Disruptions tied to the Iran conflict are beginning to ripple through healthcare supply chains — but for many hospital leaders, the response so far has been less about crisis management and more about reinforcing systems, tightening oversight and preparing for prolonged instability.
The concerns follow a series of supply shocks affecting critical inputs across healthcare operations. Damage to production facilities and shipping disruptions have already reduced roughly one-third of the global helium supply, raising concerns for imaging services that rely on the gas for MRI machines and certain surgical procedures. At the same time, glove manufacturers have raised prices by as much as 40% as raw material costs climb, with analysts warning that sustained disruption could lead to shortages in the coming months.
Against that backdrop, supply leaders say the core issue is not any single shortage — but whether supply chains are built to adapt.
At Ventura, Calif.-based Community Memorial Healthcare, the focus has shifted inward. Rather than reacting to disruptions as they arise, supply chain teams are sharpening oversight of utilization and contract performance.

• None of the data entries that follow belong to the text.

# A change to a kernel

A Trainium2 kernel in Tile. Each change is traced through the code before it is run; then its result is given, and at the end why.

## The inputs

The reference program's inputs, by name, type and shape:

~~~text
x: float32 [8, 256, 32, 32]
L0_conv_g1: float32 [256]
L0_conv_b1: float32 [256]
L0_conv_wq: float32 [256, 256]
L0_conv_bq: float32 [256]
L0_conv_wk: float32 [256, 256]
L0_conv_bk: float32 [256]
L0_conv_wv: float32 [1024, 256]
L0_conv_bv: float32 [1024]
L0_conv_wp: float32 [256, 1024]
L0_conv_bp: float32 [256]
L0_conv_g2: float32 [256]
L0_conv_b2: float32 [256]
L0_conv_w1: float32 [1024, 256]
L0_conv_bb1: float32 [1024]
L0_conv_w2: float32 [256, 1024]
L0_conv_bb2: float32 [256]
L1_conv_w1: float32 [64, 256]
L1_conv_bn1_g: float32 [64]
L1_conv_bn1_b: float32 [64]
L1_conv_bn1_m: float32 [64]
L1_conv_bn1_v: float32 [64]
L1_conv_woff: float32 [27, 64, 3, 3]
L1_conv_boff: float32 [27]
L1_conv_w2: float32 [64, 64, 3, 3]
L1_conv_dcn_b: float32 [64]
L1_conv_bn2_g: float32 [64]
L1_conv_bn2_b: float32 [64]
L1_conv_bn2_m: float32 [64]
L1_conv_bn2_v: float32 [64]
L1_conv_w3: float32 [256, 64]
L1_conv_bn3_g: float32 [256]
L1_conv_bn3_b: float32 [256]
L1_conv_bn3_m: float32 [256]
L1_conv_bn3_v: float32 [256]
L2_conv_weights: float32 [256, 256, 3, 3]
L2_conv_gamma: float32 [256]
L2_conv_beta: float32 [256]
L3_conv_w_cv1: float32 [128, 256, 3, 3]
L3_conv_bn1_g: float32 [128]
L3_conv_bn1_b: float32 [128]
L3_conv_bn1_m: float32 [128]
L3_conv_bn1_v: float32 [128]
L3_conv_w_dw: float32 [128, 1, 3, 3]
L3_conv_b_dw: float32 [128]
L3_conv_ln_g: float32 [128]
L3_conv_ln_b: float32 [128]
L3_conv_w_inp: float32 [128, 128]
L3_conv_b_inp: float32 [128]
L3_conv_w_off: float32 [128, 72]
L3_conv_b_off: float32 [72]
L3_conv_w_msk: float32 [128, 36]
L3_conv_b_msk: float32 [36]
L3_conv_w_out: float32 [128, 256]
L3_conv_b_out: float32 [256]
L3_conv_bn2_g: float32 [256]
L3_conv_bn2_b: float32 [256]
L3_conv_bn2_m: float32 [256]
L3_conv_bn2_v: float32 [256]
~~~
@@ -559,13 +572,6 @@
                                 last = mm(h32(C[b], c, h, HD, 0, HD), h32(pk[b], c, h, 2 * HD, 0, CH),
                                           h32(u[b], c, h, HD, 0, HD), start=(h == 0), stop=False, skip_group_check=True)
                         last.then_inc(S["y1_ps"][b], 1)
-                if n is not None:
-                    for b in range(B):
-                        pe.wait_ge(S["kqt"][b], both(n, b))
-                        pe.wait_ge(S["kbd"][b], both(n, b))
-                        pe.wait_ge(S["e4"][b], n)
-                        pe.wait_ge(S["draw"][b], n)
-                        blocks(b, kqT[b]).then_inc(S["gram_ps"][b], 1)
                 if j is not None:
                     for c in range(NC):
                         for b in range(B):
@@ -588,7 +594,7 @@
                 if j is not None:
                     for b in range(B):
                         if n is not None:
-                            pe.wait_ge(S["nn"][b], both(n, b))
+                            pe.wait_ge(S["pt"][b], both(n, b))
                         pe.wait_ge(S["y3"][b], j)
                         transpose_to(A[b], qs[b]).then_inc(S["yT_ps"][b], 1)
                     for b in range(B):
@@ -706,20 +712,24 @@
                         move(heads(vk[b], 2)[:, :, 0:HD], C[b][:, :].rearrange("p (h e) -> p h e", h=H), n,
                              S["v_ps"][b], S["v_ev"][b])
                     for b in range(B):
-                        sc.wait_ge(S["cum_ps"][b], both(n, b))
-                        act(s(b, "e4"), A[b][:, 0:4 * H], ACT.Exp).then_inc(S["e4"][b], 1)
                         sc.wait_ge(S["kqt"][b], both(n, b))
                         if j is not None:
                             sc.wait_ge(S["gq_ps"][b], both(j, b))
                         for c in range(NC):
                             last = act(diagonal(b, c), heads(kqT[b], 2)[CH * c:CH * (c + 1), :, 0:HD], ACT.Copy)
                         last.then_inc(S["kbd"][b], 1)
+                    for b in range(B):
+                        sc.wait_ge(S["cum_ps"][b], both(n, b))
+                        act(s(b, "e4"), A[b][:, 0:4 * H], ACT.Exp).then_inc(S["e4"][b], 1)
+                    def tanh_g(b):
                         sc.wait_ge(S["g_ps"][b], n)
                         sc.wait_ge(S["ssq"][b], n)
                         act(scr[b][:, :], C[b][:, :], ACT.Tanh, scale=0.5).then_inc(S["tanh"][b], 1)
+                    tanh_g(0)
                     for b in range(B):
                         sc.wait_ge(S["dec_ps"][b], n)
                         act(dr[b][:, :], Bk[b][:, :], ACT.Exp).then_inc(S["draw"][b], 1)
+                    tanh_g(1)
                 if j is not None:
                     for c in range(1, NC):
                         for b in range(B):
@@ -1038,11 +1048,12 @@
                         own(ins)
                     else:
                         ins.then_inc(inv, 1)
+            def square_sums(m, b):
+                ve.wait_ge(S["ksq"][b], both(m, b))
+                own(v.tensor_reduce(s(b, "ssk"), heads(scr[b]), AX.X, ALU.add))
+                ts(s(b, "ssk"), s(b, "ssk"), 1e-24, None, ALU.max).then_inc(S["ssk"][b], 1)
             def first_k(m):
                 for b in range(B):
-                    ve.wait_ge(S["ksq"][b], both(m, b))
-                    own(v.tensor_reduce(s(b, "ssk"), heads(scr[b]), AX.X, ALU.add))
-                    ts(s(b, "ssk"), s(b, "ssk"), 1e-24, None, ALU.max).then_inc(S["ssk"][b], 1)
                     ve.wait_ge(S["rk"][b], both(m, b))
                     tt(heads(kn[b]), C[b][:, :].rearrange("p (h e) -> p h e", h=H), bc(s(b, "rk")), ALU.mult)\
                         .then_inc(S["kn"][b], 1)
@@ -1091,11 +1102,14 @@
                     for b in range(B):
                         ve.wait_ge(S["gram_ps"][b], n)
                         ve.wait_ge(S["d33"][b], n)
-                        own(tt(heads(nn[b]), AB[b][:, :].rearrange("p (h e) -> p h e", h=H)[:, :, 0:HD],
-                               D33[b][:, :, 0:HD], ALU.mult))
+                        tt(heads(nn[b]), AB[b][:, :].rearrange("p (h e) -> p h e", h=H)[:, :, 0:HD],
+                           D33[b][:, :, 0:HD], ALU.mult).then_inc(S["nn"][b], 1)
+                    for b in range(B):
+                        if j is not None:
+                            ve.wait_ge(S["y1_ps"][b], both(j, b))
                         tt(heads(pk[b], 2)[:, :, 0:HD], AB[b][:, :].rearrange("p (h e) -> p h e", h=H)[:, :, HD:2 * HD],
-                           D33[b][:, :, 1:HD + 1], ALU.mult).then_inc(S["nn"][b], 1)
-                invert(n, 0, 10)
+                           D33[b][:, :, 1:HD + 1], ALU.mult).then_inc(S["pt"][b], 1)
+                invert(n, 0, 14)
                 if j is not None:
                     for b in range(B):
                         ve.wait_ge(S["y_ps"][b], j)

“Geopolitical volatility forces us to hyper-focus on utilization within high-volume, committed contract structures,” said Michael Alfaro, director of materials management. “While we leverage these relationships and hold our primary partners strictly accountable, the reality of sudden allocation shifts demands an engineered, parallel sourcing architecture.”
That approach reflects a broader departure from traditional, linear supply models. For Mr. Alfaro, the greatest risk is not any one disruption — but dependence on systems not designed for sustained global volatility.
“The greatest vulnerability is a reliance on legacy supply models,” he said. “Our standard operating procedure is strict, silent redundancy to ensure clinical continuity remains entirely insulated from global friction.”
At Shelbyville, Ind.-based Major Health Partners, early awareness of potential disruption has enabled a more proactive response. Don Barton, chief technical officer and director of supply chain management, said his team began adjusting procurement strategies before shortages fully materialized.
“We’ve adjusted our procurement strategy by recognizing it early and slowly built up a modest safety stock for our gloves prior to allocations being implemented by the manufacturers,” he said.
So far, those steps — along with existing supplier agreements — have helped limit operational impact. Pricing pressures are emerging, particularly in the glove market, but have not yet affected the organization significantly, he said.
Helium, while critical to imaging and cryogenics infrastructure, remains a secondary concern for day-to-day operations — though leaders are monitoring the market closely as global supply tightens.
“We’re watching helium availability from a distance due to its role in imaging and cryogenics, but from a day-to-day standpoint it doesn’t impact us,” Mr. Barton said.
Looking ahead, Mr. Barton pointed to a familiar vulnerability.
“As we prepare for potential prolongation, our primary vulnerability remains single-source dependencies in specialty gases and gloves,” he said.